In the end, the Richland campus moving heaven and earth to find me ridiculously affordable housing across the street from campus tilted the balance for me big-time, and even Hedder told me that there was no way I could refuse their offer. About a week after that, she saw me off to Wisconsin, and as I stood just inside her apartment for the last time, looking at the place that had been my home for close to nine months — my first home outside of Ohio — she said that I could always come back and visit later.

Of course, that never happened. It was around this time last year that I learned of Hedder being comatose as a result of multiple brain issues, which I strongly suspect were related to her catching COVID-19 in her work as a home health care aide. Her family terminated life support on the second of September last year, but I didn’t learn about it until a week later, and I’d moved here to Platteville in the interim, meaning that I moved here and taught my first week of classes before getting the word that I’d been dreading.

This is the first time I’m marking the anniversary of my decision to come to Wisconsin after Hedder’s passing, and as such, it’s hard to avoid wondering if I would have chosen to stay in Colorado if I’d known that I’d never get to see Hedder again. After I got help with housing, Hedder was pretty adamant that I needed to take the job offer in Richland Center, and so was pretty much everyone else I talked with. I’ve been able to get back on my feet here in Wisconsin, I’m finally living in a college town again, I’m making more than enough money to pay my bills at a job that I genuinely love, and apart from the lottery-like chances of me landing a massive advance for my next book, I don’t see myself leaving here any time soon. I don’t think I’ll ever call myself a Wisconsinite — I think I’m perpetually stuck in that “Michigander-at-heart-who-got-stuck-in-Toledo” mindset — but to the extent that I can call anyplace a home at this point in my life, Wisconsin is going to be my home for the foreseeable future.
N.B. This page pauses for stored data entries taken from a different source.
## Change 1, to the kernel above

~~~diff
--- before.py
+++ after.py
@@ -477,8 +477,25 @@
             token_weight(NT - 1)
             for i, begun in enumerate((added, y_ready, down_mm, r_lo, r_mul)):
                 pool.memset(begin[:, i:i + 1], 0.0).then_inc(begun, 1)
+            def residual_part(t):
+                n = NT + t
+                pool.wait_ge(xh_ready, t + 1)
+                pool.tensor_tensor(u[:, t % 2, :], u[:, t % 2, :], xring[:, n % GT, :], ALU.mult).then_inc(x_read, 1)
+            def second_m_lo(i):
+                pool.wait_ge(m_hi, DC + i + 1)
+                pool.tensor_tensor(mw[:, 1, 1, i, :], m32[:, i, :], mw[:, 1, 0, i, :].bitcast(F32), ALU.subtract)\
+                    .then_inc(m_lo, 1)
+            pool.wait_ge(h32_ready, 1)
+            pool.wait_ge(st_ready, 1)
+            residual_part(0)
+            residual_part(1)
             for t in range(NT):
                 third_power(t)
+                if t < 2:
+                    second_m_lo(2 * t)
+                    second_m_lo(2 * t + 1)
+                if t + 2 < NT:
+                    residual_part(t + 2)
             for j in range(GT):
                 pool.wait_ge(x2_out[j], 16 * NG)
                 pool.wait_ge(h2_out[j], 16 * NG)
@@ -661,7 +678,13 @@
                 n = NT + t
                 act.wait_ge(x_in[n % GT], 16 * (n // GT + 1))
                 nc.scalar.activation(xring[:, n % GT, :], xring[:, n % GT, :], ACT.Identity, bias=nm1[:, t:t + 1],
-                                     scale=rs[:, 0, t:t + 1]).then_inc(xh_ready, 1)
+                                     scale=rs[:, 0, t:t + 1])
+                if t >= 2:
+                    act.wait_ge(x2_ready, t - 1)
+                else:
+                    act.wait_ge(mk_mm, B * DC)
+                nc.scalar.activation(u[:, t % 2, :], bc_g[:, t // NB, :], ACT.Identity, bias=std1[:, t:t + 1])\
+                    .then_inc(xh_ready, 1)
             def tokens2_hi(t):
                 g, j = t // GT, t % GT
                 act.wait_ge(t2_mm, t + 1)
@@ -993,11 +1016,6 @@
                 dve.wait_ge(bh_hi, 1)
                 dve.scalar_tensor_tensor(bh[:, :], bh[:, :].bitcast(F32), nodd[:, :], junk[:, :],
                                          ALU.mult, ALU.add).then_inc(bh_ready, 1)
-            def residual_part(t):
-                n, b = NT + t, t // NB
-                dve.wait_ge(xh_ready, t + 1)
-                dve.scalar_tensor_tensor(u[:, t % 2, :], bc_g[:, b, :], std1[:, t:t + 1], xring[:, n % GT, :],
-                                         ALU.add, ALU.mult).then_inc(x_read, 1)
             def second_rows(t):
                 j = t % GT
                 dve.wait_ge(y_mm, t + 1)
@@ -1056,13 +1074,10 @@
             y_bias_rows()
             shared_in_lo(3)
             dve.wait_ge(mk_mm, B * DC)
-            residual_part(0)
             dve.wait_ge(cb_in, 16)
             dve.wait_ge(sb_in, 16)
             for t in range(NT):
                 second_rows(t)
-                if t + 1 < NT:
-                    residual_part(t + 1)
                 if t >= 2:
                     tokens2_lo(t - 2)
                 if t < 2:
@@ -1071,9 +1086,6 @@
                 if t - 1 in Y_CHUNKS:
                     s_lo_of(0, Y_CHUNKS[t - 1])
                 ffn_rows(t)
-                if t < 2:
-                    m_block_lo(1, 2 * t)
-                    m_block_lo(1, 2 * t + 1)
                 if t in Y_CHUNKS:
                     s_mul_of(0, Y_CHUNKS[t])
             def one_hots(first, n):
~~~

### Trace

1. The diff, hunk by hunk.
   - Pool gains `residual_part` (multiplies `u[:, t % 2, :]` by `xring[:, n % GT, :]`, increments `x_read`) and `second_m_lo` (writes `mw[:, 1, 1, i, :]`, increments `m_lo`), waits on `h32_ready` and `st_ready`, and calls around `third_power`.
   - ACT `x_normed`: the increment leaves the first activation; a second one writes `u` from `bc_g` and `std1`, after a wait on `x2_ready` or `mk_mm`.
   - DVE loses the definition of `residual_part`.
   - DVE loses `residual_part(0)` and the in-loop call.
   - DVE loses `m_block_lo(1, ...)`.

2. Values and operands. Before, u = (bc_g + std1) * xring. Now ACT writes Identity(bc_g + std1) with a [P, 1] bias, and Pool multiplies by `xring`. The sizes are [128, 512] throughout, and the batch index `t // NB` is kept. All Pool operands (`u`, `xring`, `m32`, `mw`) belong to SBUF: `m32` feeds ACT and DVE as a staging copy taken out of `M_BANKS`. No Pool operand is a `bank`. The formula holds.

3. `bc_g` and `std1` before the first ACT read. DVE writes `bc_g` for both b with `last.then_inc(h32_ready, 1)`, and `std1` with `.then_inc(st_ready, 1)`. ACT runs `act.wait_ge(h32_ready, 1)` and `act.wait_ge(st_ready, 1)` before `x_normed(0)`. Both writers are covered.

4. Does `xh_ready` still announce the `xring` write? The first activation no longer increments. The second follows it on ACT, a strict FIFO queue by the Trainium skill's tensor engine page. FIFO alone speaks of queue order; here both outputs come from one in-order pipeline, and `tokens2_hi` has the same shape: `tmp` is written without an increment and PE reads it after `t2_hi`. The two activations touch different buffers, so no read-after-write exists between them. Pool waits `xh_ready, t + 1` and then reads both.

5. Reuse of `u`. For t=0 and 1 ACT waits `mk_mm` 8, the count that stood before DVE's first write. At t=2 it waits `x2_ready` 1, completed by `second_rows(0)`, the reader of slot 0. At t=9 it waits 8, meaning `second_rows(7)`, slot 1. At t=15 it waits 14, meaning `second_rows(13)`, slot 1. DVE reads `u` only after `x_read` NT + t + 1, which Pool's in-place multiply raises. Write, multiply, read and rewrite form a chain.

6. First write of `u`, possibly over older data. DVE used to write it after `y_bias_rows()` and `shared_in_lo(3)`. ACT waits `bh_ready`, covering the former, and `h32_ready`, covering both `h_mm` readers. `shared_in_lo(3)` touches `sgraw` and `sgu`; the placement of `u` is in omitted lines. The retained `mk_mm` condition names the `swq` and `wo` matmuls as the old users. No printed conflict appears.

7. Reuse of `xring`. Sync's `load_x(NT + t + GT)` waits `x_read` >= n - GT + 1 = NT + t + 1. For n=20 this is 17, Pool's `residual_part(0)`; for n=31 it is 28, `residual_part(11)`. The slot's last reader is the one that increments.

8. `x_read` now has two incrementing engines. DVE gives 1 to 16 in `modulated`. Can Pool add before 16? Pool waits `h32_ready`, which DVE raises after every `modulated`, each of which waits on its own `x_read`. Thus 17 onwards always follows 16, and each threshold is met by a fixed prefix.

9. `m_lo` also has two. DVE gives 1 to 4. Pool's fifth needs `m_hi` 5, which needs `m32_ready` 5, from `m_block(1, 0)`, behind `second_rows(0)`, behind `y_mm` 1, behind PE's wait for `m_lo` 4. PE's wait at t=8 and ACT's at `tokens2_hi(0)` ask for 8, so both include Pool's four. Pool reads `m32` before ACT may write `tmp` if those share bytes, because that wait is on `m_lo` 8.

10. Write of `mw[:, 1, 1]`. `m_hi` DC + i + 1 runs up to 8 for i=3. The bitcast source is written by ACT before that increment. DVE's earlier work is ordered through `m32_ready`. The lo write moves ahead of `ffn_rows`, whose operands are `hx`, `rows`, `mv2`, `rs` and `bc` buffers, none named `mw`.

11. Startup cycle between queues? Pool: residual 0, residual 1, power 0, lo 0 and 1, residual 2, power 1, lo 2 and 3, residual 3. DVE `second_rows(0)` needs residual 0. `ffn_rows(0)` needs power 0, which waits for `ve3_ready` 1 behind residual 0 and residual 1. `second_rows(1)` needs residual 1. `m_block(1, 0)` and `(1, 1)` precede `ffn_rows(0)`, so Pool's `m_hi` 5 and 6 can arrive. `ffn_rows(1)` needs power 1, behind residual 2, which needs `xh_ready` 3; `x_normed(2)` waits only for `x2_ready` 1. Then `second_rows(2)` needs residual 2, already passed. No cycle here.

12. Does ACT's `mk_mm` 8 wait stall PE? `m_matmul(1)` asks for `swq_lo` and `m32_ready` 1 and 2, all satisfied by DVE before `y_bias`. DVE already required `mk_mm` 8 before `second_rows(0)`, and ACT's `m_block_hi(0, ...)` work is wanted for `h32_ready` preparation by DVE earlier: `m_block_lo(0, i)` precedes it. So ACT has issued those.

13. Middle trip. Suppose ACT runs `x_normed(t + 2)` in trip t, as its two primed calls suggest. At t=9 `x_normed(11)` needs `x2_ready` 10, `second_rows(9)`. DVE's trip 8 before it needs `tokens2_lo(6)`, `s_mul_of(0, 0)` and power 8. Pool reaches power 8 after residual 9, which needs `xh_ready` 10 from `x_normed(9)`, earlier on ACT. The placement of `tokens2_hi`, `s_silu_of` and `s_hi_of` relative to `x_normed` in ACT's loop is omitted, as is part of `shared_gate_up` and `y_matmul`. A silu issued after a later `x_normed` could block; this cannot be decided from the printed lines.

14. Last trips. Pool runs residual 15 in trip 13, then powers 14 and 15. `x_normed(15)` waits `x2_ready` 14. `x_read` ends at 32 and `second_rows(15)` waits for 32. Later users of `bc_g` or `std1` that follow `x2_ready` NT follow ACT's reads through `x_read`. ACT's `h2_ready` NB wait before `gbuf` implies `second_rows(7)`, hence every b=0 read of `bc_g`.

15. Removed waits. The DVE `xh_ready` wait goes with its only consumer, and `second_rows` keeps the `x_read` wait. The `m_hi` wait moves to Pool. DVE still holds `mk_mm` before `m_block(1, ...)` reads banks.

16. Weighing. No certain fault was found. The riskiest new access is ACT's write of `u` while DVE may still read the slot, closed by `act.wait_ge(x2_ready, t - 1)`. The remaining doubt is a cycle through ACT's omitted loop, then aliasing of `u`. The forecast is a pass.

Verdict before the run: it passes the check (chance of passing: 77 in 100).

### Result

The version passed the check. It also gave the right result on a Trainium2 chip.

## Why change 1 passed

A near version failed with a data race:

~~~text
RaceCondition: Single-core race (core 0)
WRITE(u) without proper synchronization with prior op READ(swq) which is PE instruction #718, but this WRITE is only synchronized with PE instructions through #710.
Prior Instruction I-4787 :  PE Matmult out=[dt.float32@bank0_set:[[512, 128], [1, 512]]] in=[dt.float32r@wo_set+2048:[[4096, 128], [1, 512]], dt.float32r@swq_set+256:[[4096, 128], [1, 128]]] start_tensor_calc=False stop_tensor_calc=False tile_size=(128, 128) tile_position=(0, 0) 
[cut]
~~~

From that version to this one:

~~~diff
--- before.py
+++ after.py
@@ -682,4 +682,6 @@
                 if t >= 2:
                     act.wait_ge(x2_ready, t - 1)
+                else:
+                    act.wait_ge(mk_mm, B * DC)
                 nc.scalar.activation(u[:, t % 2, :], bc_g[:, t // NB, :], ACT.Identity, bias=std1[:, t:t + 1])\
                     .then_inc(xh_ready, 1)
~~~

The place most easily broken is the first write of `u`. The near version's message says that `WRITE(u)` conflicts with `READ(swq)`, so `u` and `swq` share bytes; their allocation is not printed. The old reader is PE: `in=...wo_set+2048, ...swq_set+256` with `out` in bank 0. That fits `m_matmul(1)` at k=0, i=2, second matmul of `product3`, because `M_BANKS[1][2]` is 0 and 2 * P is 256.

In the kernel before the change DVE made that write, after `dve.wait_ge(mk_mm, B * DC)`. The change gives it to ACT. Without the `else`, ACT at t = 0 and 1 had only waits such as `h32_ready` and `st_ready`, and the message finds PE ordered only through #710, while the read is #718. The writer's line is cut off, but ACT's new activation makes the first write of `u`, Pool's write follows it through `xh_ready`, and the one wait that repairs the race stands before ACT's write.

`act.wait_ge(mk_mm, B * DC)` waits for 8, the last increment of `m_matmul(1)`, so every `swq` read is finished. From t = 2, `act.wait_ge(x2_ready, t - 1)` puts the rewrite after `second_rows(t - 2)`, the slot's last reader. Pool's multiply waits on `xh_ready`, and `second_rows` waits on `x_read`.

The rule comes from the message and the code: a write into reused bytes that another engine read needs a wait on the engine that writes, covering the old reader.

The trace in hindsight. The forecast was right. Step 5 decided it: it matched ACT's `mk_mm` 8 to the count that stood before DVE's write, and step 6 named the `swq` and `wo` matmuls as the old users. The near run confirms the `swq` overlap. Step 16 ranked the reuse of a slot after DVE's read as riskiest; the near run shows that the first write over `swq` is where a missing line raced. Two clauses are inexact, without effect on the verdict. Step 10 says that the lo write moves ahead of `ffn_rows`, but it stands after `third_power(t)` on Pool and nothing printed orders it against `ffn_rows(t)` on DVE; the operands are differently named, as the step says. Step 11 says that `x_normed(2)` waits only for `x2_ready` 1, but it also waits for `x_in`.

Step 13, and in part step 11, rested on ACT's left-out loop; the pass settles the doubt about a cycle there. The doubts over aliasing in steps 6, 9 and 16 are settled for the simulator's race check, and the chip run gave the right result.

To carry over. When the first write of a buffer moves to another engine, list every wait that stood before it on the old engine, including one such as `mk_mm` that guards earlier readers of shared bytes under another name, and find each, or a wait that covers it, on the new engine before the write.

There’s still a part of me that remembers that final hug (well, series of hugs) with Hedder, though. One of the things I worried about when it came to moving here was that I wouldn’t have another human being to hug when things got bad. The pandemic changed things about hugging, needless to say, but it’s hard to look back at that last hug with Hedder now and not wish that I’d held it for just a little bit longer, knowing that it would have to last us the rest of our lives. Coming to Wisconsin was the right choice for me, but that doesn’t mean that there isn’t a part of me that wishes I’d stayed with Hedder for those final years of her life, and as the first anniversary of her passing rapidly approaches, I suspect that those wishes are going to keep getting stronger.